Suppress the Regional Health Agencies

This requirement of proximity is also essential for the organization of the health system in our territories. Today, it is the Regional Health Agencies (ARS) which in particular manage the supply of care and the health protection of the population in our regions and departments. The numerous shortcomings of these agencies were already denounced well before the crisis. But the latter has been an indicator of the current dysfunctions. Shortage of masks, absence of tests, lack of information, coordination and anticipation were unfortunately a daily lot that our communities often had to overcome.

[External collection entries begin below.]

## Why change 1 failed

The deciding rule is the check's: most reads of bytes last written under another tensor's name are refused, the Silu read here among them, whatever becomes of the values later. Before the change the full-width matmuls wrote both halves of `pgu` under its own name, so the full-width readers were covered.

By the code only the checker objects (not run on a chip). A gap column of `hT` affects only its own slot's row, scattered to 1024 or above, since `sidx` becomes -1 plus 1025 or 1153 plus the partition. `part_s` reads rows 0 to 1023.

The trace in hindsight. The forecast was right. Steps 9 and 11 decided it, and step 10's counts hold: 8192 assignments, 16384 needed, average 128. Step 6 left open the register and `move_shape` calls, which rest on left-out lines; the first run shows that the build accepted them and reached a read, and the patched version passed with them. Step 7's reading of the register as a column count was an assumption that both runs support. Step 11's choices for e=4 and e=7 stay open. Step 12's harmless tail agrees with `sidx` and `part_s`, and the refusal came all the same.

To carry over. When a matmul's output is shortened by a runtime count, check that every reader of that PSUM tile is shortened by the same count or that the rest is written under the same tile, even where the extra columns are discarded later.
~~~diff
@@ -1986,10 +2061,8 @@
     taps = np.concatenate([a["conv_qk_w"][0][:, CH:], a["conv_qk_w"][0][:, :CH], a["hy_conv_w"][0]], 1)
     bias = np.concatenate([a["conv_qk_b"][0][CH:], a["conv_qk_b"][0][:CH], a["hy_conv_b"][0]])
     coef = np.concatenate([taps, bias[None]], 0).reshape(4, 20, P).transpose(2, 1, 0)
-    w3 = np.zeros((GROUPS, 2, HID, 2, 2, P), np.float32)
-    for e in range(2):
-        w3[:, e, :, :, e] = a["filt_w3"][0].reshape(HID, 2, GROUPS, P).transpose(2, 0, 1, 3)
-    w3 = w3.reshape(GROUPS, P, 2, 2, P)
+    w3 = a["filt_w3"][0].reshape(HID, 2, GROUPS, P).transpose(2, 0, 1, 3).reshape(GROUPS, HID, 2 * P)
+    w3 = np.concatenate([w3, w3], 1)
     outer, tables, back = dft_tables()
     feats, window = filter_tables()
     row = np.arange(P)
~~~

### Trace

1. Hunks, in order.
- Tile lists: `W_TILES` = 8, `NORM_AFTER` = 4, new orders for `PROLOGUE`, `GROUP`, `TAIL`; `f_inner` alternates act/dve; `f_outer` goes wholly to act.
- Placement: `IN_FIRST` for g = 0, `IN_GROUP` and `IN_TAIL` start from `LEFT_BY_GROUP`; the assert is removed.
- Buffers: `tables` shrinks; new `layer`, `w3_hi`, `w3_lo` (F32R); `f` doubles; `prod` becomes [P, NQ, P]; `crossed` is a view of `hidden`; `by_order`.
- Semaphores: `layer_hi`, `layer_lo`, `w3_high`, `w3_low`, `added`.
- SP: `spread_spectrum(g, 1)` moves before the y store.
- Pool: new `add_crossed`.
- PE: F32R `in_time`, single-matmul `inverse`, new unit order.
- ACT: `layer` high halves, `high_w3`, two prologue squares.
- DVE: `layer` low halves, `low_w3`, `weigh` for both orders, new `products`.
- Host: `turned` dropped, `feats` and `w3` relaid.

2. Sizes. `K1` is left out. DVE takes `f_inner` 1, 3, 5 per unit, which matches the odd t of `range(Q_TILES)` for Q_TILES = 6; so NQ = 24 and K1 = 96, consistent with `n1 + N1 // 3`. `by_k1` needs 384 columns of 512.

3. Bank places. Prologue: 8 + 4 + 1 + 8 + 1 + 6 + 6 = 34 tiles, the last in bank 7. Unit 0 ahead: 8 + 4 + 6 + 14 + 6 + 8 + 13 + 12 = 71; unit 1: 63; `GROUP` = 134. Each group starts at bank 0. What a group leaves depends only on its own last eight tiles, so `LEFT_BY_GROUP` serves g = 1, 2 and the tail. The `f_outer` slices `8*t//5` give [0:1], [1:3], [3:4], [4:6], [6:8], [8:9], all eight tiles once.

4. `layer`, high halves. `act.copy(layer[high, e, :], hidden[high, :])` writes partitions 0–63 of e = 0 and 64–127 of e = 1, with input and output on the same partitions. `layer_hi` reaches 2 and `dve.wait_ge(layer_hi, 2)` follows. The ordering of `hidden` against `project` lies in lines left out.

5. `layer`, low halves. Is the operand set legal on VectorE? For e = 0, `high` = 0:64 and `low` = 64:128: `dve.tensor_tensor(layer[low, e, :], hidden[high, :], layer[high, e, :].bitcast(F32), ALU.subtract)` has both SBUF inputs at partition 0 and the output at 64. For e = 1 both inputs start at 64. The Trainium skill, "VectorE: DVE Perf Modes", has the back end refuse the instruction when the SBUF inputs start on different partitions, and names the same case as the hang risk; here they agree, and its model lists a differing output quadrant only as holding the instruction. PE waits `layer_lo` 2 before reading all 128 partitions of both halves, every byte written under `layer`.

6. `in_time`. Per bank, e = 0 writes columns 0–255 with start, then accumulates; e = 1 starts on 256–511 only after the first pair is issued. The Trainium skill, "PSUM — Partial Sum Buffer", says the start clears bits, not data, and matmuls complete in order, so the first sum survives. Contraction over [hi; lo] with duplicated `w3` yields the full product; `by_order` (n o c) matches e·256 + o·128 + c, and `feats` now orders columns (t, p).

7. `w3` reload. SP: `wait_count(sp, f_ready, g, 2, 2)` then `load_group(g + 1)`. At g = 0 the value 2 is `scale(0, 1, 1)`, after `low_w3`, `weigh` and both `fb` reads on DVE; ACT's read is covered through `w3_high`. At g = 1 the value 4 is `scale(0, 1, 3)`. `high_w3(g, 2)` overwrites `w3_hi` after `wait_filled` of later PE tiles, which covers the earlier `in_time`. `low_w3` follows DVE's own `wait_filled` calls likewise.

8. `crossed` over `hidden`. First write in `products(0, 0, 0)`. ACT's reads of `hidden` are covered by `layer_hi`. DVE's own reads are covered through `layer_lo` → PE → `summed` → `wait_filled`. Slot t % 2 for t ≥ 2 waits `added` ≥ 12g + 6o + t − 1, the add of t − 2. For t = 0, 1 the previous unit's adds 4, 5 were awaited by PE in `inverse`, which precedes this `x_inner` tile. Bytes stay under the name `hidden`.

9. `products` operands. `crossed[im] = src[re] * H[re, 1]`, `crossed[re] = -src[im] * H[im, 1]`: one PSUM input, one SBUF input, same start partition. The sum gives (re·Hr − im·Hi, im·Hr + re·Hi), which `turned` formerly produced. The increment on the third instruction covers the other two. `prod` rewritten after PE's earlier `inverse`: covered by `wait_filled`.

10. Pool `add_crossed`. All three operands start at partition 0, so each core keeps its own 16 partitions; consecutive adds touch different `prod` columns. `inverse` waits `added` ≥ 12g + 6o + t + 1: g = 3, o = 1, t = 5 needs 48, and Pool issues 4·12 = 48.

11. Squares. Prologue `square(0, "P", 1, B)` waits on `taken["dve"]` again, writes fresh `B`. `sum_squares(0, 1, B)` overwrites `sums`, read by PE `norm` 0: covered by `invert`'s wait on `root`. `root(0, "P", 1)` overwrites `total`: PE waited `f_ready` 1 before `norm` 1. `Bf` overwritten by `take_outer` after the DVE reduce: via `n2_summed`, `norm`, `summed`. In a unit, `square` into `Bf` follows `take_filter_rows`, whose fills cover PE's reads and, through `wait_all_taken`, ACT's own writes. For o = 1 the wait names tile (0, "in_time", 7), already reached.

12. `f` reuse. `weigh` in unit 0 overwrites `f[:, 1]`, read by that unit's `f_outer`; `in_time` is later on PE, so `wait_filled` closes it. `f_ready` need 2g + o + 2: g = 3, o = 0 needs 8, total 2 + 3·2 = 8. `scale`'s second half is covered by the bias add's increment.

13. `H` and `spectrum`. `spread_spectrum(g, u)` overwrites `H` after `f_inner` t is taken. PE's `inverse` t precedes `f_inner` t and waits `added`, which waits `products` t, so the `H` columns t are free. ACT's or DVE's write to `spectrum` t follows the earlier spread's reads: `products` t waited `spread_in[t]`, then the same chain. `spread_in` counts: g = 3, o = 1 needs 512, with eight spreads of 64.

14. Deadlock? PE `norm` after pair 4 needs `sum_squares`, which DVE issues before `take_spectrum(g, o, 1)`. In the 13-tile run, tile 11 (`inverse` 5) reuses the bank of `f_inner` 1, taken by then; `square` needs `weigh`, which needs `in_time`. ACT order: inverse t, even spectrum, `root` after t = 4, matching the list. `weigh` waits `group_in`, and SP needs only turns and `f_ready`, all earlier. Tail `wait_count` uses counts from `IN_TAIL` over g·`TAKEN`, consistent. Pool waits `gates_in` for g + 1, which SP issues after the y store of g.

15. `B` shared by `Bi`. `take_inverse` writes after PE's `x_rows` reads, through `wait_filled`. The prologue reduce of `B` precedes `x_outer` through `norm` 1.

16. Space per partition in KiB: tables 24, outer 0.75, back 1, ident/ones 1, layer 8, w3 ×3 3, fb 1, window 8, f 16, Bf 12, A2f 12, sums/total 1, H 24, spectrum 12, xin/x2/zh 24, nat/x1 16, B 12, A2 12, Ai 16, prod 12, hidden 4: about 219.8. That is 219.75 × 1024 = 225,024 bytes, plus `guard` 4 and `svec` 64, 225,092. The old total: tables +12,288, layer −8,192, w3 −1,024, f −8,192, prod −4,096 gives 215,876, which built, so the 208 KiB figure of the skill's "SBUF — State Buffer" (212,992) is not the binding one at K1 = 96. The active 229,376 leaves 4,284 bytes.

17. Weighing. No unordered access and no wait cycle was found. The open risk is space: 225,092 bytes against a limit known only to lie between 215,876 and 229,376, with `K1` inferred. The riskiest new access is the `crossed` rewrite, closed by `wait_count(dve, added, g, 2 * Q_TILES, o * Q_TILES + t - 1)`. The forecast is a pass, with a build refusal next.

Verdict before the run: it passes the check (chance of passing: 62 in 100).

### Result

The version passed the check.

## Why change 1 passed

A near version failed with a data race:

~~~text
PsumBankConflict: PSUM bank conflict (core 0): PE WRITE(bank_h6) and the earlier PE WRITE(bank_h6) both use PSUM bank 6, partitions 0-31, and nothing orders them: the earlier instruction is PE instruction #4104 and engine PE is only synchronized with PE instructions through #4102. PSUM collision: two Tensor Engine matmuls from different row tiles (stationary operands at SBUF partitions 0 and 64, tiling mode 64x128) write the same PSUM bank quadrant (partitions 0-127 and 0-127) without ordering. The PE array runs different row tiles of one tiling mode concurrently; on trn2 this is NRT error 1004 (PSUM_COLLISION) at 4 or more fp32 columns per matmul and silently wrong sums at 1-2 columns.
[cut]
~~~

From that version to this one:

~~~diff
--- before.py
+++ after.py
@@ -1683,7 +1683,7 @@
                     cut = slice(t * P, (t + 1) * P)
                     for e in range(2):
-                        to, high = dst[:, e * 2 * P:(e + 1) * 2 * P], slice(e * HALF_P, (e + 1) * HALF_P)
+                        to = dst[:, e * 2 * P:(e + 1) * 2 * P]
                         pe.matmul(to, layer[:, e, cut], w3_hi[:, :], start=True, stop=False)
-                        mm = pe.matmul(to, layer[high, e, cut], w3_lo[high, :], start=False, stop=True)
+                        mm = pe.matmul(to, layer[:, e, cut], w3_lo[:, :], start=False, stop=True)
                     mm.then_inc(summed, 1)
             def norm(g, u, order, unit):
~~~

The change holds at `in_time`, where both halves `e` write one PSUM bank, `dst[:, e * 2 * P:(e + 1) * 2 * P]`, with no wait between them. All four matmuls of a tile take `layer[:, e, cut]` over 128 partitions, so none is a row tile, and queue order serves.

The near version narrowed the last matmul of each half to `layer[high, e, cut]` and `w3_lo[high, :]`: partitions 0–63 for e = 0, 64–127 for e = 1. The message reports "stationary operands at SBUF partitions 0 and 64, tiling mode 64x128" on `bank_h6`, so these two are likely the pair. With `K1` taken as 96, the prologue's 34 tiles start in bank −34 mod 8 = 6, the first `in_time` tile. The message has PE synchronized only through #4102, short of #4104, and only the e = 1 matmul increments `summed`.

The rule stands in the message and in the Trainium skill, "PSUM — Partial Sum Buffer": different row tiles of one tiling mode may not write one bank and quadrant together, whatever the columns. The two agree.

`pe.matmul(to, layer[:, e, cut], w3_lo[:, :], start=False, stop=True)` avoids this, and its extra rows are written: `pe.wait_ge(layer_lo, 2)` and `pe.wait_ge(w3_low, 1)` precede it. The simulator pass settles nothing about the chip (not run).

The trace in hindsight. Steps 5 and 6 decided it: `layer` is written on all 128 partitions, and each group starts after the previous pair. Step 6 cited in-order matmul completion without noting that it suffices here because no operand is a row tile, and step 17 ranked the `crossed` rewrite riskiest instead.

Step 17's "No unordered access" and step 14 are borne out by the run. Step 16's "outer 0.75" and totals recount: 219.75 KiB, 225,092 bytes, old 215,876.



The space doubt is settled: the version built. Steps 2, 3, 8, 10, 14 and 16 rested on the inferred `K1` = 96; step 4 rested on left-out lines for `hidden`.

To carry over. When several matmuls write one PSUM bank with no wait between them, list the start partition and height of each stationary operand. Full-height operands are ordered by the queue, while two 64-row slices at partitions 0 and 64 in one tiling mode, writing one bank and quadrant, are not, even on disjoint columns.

It is by no means a question here of questioning the people and their goodwill at the head of the ARS, but of pointing out the heaviness of a system which is probably out of breath today. This was particularly striking for our accommodation establishments for dependent elderly people (Ehpad), where the situation was already very fragile. In these local establishments, the challenges ahead are immense. The increase in dependency, the insufficient means and the pricing problem that worries each family were already there long before the crisis. And it is to be feared that the shock of the Covid-19 will have a lasting impact on these establishments.

Let the Departments manage the single and entire nursing homes.

The government has just announced the possible creation of a fifth branch of social security to finance dependency. This is good news because it is obvious that the budgetary aspect is a sine qua non of the problem. But again, this will not be enough. The medical accommodation of dependent elderly people is a shared competence between the Regional Health Agencies and the Departments. This duality is a source of slowness and undermines the consistency of decision-making.

This is the reason why it is necessary, from my point of view, to return to more simplicity and proximity. For my part, I campaign for the elimination of ARS, a level which has not demonstrated its added value since their creation ten years ago, and which is today failing in its mission aimed at preparing the health of tomorrow.

Let us give back to the Prefects of Regions and Departments the competence to organize the provision of care in the territories. And let the Departments manage the single and entire Ehpad. We will gain in readability, in complementarity and in efficiency, for a better service rendered to our populations.

To read also: "Ségur de la santé: the hour of truth for the future of the public hospital"

In his address on April 13, the President of the Republic called on each and every one of us to reinvent ourselves. We will be there, with pragmatism. In terms of health, the budgetary aspect will be essential. But this should not obscure the essential adaptation of our health system so that it meets the expectations of our fellow citizens as closely as possible. To forget proximity health would be to miss the point.